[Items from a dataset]
§

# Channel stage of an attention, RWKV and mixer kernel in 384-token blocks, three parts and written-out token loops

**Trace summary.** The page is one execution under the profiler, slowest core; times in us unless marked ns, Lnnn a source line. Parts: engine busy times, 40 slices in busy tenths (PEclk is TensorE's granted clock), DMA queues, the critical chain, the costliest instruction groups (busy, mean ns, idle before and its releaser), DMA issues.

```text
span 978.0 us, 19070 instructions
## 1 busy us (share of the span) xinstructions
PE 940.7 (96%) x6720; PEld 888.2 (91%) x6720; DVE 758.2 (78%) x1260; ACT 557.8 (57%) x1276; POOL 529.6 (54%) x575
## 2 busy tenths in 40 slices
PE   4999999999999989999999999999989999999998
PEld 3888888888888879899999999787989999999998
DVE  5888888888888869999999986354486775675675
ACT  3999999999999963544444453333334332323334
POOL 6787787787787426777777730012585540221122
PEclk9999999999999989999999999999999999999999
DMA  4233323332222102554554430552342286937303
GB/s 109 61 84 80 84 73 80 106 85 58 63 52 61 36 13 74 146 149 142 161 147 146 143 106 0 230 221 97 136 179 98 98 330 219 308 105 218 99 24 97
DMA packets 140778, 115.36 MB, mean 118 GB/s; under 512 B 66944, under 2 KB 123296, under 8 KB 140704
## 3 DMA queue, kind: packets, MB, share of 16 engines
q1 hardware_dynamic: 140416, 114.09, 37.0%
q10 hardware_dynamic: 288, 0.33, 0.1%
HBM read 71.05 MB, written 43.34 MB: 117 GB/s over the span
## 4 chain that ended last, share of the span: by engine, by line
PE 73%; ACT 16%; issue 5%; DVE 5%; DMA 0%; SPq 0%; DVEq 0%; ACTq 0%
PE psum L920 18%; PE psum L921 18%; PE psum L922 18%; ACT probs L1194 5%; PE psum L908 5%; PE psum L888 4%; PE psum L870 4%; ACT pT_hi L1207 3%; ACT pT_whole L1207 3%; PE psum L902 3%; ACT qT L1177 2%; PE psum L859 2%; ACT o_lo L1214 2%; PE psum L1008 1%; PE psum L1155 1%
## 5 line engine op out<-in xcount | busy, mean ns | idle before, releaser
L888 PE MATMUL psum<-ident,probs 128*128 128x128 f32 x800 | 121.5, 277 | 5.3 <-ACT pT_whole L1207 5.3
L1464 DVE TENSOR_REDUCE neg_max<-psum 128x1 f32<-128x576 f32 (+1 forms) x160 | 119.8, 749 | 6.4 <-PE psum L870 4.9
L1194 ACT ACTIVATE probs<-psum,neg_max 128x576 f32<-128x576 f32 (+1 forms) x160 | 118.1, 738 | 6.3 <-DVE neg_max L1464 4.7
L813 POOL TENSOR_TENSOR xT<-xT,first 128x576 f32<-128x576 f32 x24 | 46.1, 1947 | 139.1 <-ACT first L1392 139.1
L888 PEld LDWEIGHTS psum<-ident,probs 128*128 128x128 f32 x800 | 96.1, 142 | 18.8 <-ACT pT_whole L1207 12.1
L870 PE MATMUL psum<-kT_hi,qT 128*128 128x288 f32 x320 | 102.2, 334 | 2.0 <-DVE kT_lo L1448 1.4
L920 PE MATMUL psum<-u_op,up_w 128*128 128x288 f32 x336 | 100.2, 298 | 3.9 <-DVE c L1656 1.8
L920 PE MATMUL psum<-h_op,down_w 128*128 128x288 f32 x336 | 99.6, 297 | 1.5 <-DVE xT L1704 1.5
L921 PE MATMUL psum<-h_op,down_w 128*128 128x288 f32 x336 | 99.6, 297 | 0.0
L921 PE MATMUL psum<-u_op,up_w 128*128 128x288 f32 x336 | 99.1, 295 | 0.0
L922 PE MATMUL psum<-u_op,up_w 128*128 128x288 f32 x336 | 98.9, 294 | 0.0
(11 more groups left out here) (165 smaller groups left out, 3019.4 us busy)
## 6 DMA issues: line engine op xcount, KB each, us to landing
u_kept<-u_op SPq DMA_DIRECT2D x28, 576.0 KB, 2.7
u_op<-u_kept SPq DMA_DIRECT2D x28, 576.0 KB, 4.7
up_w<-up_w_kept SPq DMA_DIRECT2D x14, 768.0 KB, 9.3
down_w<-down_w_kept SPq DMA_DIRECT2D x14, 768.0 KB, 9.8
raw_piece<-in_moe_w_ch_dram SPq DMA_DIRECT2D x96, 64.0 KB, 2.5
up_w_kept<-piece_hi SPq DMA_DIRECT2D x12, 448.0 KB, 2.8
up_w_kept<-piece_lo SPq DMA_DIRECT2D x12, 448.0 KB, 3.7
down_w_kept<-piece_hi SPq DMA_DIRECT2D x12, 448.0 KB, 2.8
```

§

*Your instructions*
What is needed is an exact transcription of all the data.

*Solution to this exercise*
# Channel stage of an attention, RWKV and mixer kernel in 384-token blocks, three parts and written-out token loops

**Trace summary.** The page is one execution under the profiler, slowest core; times in us unless marked ns, Lnnn a source line. Parts: engine busy times, 40 slices in busy tenths (PEclk is TensorE's granted clock), DMA queues, the critical chain, the costliest instruction groups (busy, mean ns, idle before and its releaser), DMA issues.

```text
span 978.0 us, 19070 instructions
## 1 busy us (share of the span) xinstructions
PE 940.7 (96%) x6720; PEld 888.2 (91%) x6720; DVE 758.2 (78%) x1260; ACT 557.8 (57%) x1276; POOL 529.6 (54%) x575
## 2 busy tenths in 40 slices
PE   4999999999999989999999999999989999999998
PEld 3888888888888879899999999787989999999998
DVE  5888888888888869999999986354486775675675
ACT  3999999999999963544444453333334332323334
POOL 6787787787787426777777730012585540221122
PEclk9999999999999989999999999999999999999999
DMA  4233323332222102554554430552342286937303
GB/s 109 61 84 80 84 73 80 106 85 58 63 52 61 36 13 74 146 149 142 161 147 146 143 106 0 230 221 97 136 179 98 98 330 219 308 105 218 99 24 97
DMA packets 140778, 115.36 MB, mean 118 GB/s; under 512 B 66944, under 2 KB 123296, under 8 KB 140704
## 3 DMA queue, kind: packets, MB, share of 16 engines
q1 hardware_dynamic: 140416, 114.09, 37.0%
q10 hardware_dynamic: 288, 0.33, 0.1%
HBM read 71.05 MB, written 43.34 MB: 117 GB/s over the span
## 4 chain that ended last, share of the span: by engine, by line
PE 73%; ACT 16%; issue 5%; DVE 5%; DMA 0%; SPq 0%; DVEq 0%; ACTq 0%
PE psum L920 18%; PE psum L921 18%; PE psum L922 18%; ACT probs L1194 5%; PE psum L908 5%; PE psum L888 4%; PE psum L870 4%; ACT pT_hi L1207 3%; ACT pT_whole L1207 3%; PE psum L902 3%; ACT qT L1177 2%; PE psum L859 2%; ACT o_lo L1214 2%; PE psum L1008 1%; PE psum L1155 1%
## 5 line engine op out<-in xcount | busy, mean ns | idle before, releaser
L888 PE MATMUL psum<-ident,probs 128*128 128x128 f32 x800 | 121.5, 277 | 5.3 <-ACT pT_whole L1207 5.3
L1464 DVE TENSOR_REDUCE neg_max<-psum 128x1 f32<-128x576 f32 (+1 forms) x160 | 119.8, 749 | 6.4 <-PE psum L870 4.9
L1194 ACT ACTIVATE probs<-psum,neg_max 128x576 f32<-128x576 f32 (+1 forms) x160 | 118.1, 738 | 6.3 <-DVE neg_max L1464 4.7
L813 POOL TENSOR_TENSOR xT<-xT,first 128x576 f32<-128x576 f32 x24 | 46.1, 1947 | 139.1 <-ACT first L1392 139.1
L888 PEld LDWEIGHTS psum<-ident,probs 128*128 128x128 f32 x800 | 96.1, 142 | 18.8 <-ACT pT_whole L1207 12.1
L870 PE MATMUL psum<-kT_hi,qT 128*128 128x288 f32 x320 | 102.2, 334 | 2.0 <-DVE kT_lo L1448 1.4
L920 PE MATMUL psum<-u_op,up_w 128*128 128x288 f32 x336 | 100.2, 298 | 3.9 <-DVE c L1656 1.8
L920 PE MATMUL psum<-h_op,down_w 128*128 128x288 f32 x336 | 99.6, 297 | 1.5 <-DVE xT L1704 1.5
L921 PE MATMUL psum<-h_op,down_w 128*128 128x288 f32 x336 | 99.6, 297 | 0.0
L921 PE MATMUL psum<-u_op,up_w 128*128 128x288 f32 x336 | 99.1, 295 | 0.0
L922 PE MATMUL psum<-u_op,up_w 128*128 128x288 f32 x336 | 98.9, 294 | 0.0
(11 more groups left out here) (165 smaller groups left out, 3019.4 us busy)
## 6 DMA issues: line engine op xcount, KB each, us to landing
u_kept<-u_op SPq DMA_DIRECT2D x28, 576.0 KB, 2.7
u_op<-u_kept SPq DMA_DIRECT2D x28, 576.0 KB, 4.7
up_w<-up_w_kept SPq DMA_DIRECT2D x14, 768.0 KB, 9.3
down_w<-down_w_kept SPq DMA_DIRECT2D x14, 768.0 KB, 9.8
raw_piece<-in_moe_w_ch_dram SPq DMA_DIRECT2D x96, 64.0 KB, 2.5
up_w_kept<-piece_hi SPq DMA_DIRECT2D x12, 448.0 KB, 2.8
up_w_kept<-piece_lo SPq DMA_DIRECT2D x12, 448.0 KB, 3.7
down_w_kept<-piece_hi SPq DMA_DIRECT2D x12, 448.0 KB, 2.8
```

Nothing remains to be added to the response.